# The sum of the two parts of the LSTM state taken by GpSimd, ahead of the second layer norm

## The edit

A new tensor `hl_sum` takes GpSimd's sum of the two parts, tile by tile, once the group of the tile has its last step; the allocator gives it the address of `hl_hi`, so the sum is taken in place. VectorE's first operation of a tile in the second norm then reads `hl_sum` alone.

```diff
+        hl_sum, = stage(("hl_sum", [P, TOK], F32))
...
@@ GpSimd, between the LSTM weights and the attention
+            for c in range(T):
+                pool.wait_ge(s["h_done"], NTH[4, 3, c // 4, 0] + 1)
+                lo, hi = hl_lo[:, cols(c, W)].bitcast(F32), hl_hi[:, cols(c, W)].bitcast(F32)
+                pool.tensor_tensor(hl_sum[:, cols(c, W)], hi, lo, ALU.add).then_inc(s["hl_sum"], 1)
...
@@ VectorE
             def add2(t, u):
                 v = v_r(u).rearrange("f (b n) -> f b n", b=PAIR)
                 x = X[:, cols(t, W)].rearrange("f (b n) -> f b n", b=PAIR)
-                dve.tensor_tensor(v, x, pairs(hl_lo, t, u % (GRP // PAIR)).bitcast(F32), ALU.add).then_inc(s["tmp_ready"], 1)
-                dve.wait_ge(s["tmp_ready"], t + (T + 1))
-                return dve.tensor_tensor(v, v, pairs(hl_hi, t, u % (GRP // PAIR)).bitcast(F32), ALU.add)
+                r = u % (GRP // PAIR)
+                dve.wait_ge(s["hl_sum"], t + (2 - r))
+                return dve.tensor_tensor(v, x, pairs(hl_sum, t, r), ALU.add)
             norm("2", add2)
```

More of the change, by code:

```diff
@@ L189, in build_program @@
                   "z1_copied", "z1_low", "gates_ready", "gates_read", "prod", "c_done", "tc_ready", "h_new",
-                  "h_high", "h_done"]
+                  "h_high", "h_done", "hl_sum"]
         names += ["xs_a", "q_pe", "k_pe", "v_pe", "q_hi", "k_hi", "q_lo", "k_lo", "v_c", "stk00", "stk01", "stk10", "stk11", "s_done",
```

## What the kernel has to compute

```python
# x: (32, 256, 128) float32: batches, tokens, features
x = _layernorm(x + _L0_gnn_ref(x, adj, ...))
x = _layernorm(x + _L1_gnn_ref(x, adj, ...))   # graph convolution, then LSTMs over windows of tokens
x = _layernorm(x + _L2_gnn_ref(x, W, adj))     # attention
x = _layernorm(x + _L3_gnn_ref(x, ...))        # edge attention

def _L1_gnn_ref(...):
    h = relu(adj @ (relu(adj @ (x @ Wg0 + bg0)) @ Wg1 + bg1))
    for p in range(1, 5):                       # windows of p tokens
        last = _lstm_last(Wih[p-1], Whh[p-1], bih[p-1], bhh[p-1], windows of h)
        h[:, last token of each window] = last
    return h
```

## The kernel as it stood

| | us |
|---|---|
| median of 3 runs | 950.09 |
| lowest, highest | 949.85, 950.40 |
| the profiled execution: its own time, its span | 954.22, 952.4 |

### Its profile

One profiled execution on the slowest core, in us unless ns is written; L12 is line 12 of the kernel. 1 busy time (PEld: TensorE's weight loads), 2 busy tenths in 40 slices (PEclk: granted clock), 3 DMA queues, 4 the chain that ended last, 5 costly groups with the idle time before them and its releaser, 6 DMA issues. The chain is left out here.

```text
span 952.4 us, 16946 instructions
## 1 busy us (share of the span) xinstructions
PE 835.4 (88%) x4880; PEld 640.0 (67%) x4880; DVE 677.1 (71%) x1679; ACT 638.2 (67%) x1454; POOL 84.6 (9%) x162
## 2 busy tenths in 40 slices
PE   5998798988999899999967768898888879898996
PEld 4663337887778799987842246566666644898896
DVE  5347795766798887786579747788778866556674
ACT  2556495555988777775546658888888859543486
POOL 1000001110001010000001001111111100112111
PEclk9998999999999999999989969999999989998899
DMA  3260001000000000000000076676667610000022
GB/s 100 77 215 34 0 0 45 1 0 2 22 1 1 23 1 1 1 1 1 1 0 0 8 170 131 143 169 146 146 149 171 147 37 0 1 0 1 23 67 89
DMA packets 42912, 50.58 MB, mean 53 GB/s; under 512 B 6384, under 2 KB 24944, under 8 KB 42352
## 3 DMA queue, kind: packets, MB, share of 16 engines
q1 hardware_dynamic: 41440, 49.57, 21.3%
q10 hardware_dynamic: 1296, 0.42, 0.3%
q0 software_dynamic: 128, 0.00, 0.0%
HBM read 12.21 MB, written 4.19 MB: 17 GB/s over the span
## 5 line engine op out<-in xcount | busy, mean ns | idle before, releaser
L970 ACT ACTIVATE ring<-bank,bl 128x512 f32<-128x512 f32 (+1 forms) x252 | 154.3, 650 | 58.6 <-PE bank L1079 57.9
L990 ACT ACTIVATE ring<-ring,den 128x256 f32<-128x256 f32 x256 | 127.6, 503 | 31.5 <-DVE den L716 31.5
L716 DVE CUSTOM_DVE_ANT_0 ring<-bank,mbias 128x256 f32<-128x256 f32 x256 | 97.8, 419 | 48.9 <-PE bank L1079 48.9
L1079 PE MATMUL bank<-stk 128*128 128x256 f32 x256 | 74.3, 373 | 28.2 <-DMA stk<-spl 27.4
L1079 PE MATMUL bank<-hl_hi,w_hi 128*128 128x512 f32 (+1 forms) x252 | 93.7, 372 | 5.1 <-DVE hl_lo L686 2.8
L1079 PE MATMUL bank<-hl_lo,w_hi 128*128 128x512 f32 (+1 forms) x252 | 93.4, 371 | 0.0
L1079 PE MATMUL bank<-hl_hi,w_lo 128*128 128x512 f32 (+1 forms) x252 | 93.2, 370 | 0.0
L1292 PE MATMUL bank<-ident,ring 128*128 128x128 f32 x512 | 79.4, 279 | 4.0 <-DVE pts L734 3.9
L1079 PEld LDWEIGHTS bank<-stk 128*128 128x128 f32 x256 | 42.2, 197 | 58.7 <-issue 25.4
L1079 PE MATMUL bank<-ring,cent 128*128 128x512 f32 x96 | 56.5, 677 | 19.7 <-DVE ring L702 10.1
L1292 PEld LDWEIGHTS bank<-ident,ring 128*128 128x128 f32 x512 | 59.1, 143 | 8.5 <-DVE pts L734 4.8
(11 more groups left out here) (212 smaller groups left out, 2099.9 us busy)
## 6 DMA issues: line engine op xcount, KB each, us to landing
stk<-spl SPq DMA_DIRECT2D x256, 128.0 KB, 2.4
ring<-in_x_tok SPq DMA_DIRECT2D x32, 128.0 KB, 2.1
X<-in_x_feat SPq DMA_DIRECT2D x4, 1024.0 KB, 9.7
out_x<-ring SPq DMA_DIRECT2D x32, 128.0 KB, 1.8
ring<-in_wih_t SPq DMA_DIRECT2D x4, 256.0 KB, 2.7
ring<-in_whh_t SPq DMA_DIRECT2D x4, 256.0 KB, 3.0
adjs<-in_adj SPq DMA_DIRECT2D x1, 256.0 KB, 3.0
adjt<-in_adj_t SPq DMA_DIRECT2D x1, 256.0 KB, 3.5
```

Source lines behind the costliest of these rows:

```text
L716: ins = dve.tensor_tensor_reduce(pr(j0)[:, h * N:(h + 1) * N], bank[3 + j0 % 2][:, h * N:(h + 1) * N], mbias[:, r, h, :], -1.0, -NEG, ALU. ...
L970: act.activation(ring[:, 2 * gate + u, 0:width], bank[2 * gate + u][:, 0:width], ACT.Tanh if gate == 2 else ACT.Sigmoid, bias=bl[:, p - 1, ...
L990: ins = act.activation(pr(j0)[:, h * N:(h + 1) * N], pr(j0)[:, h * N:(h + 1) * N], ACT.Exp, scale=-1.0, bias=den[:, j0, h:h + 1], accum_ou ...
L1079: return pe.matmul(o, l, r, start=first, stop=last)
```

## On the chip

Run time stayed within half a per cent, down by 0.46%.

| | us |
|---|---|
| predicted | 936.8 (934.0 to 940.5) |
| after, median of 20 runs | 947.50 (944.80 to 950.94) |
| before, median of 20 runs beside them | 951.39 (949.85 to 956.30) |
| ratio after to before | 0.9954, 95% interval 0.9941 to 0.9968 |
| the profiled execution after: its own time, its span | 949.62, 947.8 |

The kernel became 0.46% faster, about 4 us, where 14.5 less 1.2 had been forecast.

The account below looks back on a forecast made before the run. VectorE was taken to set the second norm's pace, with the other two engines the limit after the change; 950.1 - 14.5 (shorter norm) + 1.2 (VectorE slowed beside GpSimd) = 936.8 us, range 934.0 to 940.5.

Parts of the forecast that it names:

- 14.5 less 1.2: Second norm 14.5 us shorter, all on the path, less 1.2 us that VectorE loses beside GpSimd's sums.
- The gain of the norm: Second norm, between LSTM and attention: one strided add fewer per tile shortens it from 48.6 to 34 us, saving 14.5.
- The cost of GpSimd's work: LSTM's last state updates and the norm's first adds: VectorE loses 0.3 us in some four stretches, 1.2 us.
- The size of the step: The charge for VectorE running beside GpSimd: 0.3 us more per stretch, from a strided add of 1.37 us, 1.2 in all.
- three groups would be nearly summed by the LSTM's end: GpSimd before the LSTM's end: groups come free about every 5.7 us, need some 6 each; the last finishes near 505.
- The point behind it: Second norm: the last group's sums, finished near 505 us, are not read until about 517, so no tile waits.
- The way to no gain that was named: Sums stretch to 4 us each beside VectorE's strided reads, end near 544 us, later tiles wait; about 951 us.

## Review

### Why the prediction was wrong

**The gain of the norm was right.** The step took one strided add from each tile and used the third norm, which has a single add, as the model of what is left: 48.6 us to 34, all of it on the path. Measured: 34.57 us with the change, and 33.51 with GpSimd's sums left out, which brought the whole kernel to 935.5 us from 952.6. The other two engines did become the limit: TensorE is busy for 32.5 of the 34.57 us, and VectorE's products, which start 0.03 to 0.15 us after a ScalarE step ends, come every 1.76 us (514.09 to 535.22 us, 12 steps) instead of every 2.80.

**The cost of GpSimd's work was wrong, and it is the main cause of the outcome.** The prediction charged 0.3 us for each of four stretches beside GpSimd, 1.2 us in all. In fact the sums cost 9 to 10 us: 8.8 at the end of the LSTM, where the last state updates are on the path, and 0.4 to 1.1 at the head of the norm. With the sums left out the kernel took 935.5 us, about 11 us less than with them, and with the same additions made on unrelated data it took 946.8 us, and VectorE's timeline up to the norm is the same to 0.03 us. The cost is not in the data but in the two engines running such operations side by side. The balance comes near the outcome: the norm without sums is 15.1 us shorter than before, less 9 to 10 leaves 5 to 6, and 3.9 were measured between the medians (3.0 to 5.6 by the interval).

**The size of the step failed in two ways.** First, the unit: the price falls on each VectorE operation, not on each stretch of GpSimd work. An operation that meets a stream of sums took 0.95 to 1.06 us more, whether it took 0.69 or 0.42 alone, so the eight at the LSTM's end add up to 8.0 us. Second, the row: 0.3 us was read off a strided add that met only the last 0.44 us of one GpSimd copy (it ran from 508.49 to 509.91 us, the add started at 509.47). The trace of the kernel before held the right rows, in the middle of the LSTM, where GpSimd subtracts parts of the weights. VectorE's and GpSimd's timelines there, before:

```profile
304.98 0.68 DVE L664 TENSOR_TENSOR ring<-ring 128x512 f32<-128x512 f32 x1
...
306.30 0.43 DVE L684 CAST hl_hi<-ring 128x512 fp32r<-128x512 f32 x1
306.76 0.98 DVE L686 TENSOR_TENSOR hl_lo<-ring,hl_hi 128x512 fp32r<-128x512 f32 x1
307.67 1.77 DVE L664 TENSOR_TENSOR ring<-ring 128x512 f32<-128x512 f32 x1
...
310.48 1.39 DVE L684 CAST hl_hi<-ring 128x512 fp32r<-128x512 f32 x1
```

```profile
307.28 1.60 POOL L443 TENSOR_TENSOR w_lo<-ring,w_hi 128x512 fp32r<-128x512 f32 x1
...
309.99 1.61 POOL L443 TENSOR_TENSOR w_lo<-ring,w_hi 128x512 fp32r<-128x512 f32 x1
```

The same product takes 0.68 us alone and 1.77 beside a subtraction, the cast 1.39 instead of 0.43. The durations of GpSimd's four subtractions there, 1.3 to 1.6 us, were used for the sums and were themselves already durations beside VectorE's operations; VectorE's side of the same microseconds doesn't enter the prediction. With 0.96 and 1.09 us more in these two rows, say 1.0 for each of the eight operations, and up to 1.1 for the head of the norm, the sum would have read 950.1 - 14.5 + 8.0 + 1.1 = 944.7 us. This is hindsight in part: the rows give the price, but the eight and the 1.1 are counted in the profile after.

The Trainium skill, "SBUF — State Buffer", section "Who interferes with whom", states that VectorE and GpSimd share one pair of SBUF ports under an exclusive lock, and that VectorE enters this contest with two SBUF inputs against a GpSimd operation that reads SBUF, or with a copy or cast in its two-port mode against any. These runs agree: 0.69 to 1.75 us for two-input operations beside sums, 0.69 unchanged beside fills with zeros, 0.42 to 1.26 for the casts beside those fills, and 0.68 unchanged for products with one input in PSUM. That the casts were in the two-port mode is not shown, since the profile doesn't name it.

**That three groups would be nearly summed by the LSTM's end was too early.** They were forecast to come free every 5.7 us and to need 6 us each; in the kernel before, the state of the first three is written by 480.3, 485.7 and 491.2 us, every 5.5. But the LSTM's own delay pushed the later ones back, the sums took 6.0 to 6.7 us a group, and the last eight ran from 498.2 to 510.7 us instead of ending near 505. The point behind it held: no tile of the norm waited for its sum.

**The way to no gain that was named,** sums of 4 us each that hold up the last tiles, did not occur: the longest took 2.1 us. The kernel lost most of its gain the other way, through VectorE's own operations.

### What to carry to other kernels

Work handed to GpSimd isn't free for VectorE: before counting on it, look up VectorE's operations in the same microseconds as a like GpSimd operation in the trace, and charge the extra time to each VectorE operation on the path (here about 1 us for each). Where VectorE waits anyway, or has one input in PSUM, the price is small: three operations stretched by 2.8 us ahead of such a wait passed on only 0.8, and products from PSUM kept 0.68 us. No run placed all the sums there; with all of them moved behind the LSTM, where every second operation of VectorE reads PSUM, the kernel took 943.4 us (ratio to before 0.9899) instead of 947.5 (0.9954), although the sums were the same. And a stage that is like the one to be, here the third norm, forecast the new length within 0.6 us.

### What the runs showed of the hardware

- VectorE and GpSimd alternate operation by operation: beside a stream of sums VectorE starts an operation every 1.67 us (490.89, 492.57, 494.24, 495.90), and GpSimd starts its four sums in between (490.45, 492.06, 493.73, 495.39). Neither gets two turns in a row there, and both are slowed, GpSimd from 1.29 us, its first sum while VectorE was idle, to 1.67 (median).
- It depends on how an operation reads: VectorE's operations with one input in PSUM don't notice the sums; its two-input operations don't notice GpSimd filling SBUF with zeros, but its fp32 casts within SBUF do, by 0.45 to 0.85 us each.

What you have to do ->
Every line from the one containing "Work handed to" to the end of the material above must be written out exactly. Nothing else is wanted.

Exercise response ->
Work handed to GpSimd isn't free for VectorE: before counting on it, look up VectorE's operations in the same microseconds as a like GpSimd operation in the trace, and charge the extra time to each VectorE operation on the path (here about 1 us for each). Where VectorE waits anyway, or has one input in PSUM, the price is small: three operations stretched by 2.8 us ahead of such a wait passed on only 0.8, and products from PSUM kept 0.68 us. No run placed all the sums there; with all of them moved behind the LSTM, where every second operation of VectorE reads PSUM, the kernel took 943.4 us (ratio to before 0.9899) instead of 947.5 (0.9954), although the sums were the same. And a stage that is like the one to be, here the third norm, forecast the new length within 0.6 us.

### What the runs showed of the hardware

- VectorE and GpSimd alternate operation by operation: beside a stream of sums VectorE starts an operation every 1.67 us (490.89, 492.57, 494.24, 495.90), and GpSimd starts its four sums in between (490.45, 492.06, 493.73, 495.39). Neither gets two turns in a row there, and both are slowed, GpSimd from 1.29 us, its first sum while VectorE was idle, to 1.67 (median).
- It depends on how an operation reads: VectorE's operations with one input in PSUM don't notice the sums; its two-input operations don't notice GpSimd filling SBUF with zeros, but its fp32 casts within SBUF do, by 0.45 to 0.85 us each.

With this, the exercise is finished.